Questionado na conferência de imprensa realizada no final da reunião semanal do Conselho de Ministros sobre as notícias de que a venda do Novo Banco, prevista para o final deste mês ou início do próximo, deverá ser adiada até meados de agosto, o ministro da Presidência, Luís Marques Guedes, disse que "será apesar de tudo uma boa notícia".

Pois, continuou, significará que "o processo não se arrastará demasiado", não obstante a ‘derrapagem' em relação ao prazo inicialmente previsto.

Ressalvando que o assunto da venda do Novo Banco não foi tratado em Conselho de Ministros, Marques Guedes recordou que o processo de alienação "é todo ele tratado pelo Banco de Portugal enquanto supervisor e regulador do sistema financeiro".

Apesar disso, "o Governo acompanha o assunto", nomeadamente através da ministra das Finanças, que vai sendo informada pelo Governador do Banco de Portugal sobre como tudo está a correr, acrescentou.

"Mas, isso não quer dizer que seja matéria que tenha de ser tratada em Conselho de Ministros. Não é, nem tem de ser tratado em Conselho de Ministros", insistiu.

Interrogado ainda sobre o impacto do atraso da venda do Novo Banco no défice, o ministro da Presidência referiu que essa questão também não foi tratada em Conselho de Ministros.

Marques Guedes recordou, contudo, que há ainda "alguma indefinição" sobre como tratar e acolher em termos de contas nacionais o impacto desta medida de resolução.

"Portugal é o único país, pelo menos até ao momento, que se viu obrigado a utilizar o mecanismo de resolução que está previsto nas regras europeias, nas diretivas europeias, tudo o que se está a passar em Portugal é um pouco novo relativamente a essas mesmas regras. Portugal aguarda que as instâncias europeias definam exatamente como é que se deve fazer a classificação financeira do impacto destas medidas", disse.

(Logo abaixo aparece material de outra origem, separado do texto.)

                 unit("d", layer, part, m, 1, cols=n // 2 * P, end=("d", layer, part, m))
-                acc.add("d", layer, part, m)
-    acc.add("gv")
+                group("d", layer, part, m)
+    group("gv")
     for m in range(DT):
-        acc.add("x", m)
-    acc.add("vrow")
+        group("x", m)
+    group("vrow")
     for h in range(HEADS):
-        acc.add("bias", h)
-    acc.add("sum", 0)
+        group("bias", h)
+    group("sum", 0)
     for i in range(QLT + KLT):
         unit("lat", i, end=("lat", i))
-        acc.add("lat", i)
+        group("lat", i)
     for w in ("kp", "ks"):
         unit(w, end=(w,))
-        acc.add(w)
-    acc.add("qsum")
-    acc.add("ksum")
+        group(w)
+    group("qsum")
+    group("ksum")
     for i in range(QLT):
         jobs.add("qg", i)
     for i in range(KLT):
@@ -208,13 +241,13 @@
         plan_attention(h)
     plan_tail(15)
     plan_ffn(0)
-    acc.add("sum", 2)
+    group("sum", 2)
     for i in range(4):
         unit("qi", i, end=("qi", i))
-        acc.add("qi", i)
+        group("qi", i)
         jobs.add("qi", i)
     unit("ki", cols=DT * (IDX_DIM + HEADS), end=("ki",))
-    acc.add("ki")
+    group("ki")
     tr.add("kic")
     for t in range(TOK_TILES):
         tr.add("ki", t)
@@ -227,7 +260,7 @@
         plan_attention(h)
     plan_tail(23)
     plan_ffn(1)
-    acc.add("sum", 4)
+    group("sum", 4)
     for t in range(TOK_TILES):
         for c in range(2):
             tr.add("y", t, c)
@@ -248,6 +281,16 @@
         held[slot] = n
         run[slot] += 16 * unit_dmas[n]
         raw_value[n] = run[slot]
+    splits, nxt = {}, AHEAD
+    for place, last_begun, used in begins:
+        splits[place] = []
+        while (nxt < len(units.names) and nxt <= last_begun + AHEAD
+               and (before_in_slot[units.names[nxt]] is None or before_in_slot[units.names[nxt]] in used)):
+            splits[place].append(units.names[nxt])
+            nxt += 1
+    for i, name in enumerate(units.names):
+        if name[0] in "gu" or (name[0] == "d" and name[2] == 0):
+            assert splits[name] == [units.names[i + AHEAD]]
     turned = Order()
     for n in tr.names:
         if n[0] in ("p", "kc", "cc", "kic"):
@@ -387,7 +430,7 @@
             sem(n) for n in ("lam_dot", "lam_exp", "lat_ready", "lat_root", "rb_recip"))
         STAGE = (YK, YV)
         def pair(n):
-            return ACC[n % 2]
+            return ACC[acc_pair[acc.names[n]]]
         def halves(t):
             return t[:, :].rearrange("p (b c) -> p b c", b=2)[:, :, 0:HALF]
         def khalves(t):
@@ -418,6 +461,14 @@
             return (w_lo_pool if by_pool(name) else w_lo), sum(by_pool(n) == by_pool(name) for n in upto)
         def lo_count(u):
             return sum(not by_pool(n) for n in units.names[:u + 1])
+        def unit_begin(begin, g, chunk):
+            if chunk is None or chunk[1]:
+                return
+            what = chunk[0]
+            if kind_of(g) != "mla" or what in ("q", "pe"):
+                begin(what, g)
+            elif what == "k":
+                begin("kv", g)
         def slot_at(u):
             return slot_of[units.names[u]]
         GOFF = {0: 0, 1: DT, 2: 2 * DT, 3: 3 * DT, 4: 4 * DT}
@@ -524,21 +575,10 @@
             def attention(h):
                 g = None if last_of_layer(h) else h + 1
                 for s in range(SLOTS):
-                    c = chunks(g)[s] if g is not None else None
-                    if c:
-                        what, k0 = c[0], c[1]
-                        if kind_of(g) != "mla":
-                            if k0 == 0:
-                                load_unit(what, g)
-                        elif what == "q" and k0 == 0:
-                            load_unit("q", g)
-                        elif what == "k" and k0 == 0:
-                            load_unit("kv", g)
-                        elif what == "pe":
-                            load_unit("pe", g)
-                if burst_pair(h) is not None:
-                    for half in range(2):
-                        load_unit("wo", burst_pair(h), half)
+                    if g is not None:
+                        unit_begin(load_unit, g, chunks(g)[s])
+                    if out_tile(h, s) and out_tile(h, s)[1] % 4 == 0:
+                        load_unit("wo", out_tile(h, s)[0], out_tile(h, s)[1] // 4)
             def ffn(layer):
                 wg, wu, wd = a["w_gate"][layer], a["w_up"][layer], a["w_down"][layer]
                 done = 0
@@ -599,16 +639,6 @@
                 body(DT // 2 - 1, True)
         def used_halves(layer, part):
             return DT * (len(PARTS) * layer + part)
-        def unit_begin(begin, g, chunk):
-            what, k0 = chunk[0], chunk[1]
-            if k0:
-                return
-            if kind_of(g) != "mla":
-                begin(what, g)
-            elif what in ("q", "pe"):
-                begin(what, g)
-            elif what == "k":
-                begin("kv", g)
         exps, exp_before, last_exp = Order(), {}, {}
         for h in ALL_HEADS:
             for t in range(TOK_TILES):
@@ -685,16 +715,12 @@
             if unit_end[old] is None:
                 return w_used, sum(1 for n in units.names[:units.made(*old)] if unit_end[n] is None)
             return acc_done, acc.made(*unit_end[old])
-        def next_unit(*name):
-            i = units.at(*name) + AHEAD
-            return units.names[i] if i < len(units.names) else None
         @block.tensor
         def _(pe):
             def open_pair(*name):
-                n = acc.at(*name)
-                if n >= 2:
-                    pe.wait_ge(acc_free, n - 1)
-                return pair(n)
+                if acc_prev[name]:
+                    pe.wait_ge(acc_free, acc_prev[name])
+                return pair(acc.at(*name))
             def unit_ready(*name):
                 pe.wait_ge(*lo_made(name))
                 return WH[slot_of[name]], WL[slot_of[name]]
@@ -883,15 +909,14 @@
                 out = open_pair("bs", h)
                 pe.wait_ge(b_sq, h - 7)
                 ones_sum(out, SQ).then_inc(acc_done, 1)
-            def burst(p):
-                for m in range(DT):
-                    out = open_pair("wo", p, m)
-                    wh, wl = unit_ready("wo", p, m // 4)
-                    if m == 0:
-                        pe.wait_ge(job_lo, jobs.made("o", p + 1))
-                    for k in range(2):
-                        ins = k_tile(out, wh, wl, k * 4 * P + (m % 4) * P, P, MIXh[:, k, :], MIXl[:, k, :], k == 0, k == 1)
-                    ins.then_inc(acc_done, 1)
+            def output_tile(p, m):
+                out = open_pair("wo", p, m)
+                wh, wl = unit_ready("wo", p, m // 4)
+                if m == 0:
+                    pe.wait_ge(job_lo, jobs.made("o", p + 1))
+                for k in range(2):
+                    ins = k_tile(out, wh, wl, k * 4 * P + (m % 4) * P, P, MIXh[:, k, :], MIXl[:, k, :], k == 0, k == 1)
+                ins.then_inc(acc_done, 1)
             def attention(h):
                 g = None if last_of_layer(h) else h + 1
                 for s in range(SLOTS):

Relativamente à "preocupação" manifestada recentemente pelo primeiro-ministro sobre a necessidade da Caixa Geral de Depósito (CGD) aumentar os seus níveis de rentabilidade para devolver o empréstimo do Estado, Marques Guedes disse que o assunto também não foi discutido em Conselho de Ministros, mas considerou que se tratou apenas de uma referência de Passos Coelho a uma "preocupação natural".

"Não é mais do que isso, trata-se apenas de uma nota de que a CGD tem de melhorar os seus níveis de rentabilidade interna para que possa satisfazer os seus compromissos", sustentou.